Tuesday, March 10, 2015

Captain Underpants Chapter II

So what do you think? In all the broo ha ha about Hillary's emails and Scott Walker's continuing gutting of worker's rights; Rand Paul's continued goofiness, we learn that Sonoma County Supervisor Efren Carillo, otherwise known as Captain Underpants, for an incident last year when he trotted over to a neighbor's house in nothing but the aforementioned skivvies, hoping the lady in question might find that an enticing sight that would cause her to open wide her bedroom door.

Or her window, as that is where he tried to gain access, causing her to call police. He blamed it all on demon rum and vowed never to touch the stuff again. "Satan punked me!" he complained, as off to rehab he went, following the surprising acquittal on a charge of "peeping."

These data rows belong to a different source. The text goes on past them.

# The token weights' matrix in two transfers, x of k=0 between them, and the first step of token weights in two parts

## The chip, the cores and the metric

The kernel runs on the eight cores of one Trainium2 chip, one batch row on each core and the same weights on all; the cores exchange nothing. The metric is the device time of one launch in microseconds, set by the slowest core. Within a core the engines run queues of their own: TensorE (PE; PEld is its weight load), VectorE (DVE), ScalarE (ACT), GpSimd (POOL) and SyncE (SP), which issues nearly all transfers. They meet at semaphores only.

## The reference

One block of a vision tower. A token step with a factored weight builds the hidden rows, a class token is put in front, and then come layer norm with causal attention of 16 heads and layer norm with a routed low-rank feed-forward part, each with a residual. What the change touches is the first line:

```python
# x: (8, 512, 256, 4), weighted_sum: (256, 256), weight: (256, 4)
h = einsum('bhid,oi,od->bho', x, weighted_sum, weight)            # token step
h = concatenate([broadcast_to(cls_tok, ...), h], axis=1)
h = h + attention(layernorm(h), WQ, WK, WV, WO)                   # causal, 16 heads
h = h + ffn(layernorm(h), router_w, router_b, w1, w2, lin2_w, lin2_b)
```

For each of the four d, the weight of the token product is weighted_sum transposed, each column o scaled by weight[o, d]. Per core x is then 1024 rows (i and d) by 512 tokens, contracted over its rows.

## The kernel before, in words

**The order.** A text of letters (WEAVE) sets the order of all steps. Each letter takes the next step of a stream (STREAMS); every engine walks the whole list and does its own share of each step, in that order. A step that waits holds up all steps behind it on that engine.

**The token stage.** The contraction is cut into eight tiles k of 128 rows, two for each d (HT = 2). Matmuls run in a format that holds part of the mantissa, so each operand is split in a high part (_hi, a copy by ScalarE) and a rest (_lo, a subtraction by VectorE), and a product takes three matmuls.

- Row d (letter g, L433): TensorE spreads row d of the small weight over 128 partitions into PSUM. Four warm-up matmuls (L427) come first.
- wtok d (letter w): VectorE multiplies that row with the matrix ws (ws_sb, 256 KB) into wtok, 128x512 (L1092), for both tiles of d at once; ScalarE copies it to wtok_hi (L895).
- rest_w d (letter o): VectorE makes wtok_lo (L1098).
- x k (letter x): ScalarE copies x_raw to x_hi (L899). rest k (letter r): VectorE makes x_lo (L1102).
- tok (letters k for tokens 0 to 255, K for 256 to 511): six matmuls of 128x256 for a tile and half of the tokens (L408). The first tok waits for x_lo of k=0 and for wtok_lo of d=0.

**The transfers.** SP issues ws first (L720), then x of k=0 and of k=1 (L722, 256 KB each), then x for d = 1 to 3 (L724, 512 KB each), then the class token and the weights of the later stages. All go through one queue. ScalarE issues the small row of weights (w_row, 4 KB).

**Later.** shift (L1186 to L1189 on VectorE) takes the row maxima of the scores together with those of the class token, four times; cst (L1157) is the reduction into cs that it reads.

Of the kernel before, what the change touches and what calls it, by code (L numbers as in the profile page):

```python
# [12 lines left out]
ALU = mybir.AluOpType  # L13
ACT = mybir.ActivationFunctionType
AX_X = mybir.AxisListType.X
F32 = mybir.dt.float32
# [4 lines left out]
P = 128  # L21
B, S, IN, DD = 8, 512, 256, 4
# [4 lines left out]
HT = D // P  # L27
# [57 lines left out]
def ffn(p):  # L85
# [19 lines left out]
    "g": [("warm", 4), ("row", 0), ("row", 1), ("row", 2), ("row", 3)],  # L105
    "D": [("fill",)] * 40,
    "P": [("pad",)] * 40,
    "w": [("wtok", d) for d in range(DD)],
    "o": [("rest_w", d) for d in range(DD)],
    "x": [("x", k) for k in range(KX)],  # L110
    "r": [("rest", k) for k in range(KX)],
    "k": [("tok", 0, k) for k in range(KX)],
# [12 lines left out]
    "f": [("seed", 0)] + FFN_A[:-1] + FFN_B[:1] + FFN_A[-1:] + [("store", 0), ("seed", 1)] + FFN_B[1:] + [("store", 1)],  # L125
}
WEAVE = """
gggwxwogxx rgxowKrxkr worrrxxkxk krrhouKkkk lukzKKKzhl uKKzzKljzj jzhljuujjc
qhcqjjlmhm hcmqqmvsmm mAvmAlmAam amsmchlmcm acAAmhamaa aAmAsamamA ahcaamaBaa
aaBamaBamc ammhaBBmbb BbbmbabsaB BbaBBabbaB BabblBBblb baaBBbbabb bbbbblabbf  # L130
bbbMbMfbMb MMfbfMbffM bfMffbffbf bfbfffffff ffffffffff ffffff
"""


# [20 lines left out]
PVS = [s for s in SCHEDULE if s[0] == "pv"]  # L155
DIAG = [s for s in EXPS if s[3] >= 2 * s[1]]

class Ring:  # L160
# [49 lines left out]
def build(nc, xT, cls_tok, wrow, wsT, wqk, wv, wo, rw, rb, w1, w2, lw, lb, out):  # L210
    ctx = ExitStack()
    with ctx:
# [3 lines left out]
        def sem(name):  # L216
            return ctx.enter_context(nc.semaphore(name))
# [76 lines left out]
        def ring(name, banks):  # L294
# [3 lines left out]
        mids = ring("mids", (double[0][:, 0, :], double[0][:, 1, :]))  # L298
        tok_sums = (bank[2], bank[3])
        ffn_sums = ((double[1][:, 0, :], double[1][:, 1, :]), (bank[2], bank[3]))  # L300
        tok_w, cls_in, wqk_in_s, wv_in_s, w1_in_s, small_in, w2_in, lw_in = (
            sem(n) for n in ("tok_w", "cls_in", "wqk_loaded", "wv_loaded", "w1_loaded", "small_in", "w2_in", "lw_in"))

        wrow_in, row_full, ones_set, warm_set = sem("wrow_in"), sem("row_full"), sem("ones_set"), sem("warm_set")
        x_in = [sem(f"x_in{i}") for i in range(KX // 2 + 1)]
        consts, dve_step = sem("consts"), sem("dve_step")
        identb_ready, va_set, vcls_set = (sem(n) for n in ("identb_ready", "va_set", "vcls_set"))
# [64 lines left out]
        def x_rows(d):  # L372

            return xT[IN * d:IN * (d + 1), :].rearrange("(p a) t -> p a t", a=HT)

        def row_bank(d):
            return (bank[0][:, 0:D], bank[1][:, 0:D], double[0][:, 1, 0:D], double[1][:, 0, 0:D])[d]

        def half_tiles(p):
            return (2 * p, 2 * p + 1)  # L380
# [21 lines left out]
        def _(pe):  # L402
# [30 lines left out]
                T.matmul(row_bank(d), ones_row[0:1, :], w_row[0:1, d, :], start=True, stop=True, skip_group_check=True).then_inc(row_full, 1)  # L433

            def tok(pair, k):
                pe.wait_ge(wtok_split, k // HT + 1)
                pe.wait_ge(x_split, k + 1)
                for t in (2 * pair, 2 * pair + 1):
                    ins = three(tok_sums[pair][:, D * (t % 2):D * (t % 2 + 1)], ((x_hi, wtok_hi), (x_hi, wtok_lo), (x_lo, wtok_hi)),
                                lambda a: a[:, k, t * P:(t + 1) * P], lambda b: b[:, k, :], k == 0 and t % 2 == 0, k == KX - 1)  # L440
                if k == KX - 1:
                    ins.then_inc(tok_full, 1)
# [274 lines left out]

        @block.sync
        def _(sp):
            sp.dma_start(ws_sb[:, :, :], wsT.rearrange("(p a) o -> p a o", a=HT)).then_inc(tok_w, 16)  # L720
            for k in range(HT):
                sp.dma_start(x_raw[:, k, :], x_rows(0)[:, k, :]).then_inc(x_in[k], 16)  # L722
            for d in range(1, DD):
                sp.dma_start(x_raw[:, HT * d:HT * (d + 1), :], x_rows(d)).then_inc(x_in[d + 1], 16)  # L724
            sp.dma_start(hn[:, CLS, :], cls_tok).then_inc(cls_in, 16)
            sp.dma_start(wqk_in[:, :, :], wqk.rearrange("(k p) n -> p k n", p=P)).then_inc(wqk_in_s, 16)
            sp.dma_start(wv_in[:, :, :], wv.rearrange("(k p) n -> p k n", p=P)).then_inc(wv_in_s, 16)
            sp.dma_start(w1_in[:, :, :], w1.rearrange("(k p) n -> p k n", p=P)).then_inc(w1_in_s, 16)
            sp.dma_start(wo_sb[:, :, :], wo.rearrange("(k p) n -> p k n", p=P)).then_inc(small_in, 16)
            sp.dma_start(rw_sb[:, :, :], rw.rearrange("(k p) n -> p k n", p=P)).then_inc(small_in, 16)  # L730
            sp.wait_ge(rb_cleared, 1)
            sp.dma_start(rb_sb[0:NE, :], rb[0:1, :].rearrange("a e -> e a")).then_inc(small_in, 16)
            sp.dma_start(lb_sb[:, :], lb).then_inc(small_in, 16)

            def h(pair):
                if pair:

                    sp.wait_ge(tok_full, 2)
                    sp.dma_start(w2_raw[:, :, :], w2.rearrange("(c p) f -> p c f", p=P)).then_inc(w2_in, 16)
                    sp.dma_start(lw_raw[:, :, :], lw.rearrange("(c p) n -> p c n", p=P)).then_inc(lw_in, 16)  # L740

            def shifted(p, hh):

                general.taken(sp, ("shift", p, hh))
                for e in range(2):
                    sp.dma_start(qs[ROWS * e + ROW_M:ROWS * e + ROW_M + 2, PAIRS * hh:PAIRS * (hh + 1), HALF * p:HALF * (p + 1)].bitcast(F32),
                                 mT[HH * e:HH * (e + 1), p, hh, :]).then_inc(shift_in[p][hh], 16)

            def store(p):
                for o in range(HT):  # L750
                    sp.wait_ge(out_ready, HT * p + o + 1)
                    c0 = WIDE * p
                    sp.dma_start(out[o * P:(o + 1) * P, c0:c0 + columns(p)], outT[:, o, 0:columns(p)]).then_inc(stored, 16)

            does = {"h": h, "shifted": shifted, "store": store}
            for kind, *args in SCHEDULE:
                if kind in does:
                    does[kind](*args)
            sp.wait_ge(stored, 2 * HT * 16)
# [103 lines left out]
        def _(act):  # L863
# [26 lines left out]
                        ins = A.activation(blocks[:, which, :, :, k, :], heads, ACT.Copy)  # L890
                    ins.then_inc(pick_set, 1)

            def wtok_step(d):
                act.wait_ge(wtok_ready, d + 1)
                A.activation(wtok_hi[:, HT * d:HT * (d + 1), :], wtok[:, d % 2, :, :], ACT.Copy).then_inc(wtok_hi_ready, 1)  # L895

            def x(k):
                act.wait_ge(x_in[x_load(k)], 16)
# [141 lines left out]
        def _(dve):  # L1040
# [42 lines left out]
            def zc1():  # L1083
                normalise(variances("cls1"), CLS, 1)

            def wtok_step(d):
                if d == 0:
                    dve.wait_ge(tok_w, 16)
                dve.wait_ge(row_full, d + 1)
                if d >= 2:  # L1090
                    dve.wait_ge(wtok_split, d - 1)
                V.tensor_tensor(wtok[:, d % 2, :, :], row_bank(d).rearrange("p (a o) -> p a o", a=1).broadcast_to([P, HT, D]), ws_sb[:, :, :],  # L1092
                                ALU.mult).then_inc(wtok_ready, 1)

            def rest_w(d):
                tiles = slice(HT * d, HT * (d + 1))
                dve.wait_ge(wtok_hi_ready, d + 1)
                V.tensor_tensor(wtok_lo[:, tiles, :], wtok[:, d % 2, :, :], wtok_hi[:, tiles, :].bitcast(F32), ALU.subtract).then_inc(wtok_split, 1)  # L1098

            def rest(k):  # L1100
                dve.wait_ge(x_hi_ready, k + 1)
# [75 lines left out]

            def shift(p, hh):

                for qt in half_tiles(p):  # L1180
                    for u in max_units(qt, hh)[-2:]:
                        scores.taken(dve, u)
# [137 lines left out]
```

Now back on the Board of Supervisors, and having reactivated his Facebook account (no pictures below the waist), his neighbor is suing his ass (I can't resist), for causing her humiliation and emotional distress over the incident. 

So what do you think? Should he run for re-election? Will anyone run against him? Does anyone care about this sort of stuff anymore?

It's the beginning of election season folks. These things matter. Your opinions count. Let's dish!

Today's recipe (really!)

Underpant toast

Surely this Impresses girls

We all know that girls love pants and all the paraphernalia that goes with them so Underpant toast has to be a winner, for the sophisticated man around town.


Begin with a conventional slice of toast, the type often made by a toaster or grill.
Using a knife make a pocket by running it between the two sides.
Next cover one side with Mayonaise, the type you normally use for stuff.
Now cut the edge off.
Then cut off the other corners and make an attractive Y shape in the mayonaise.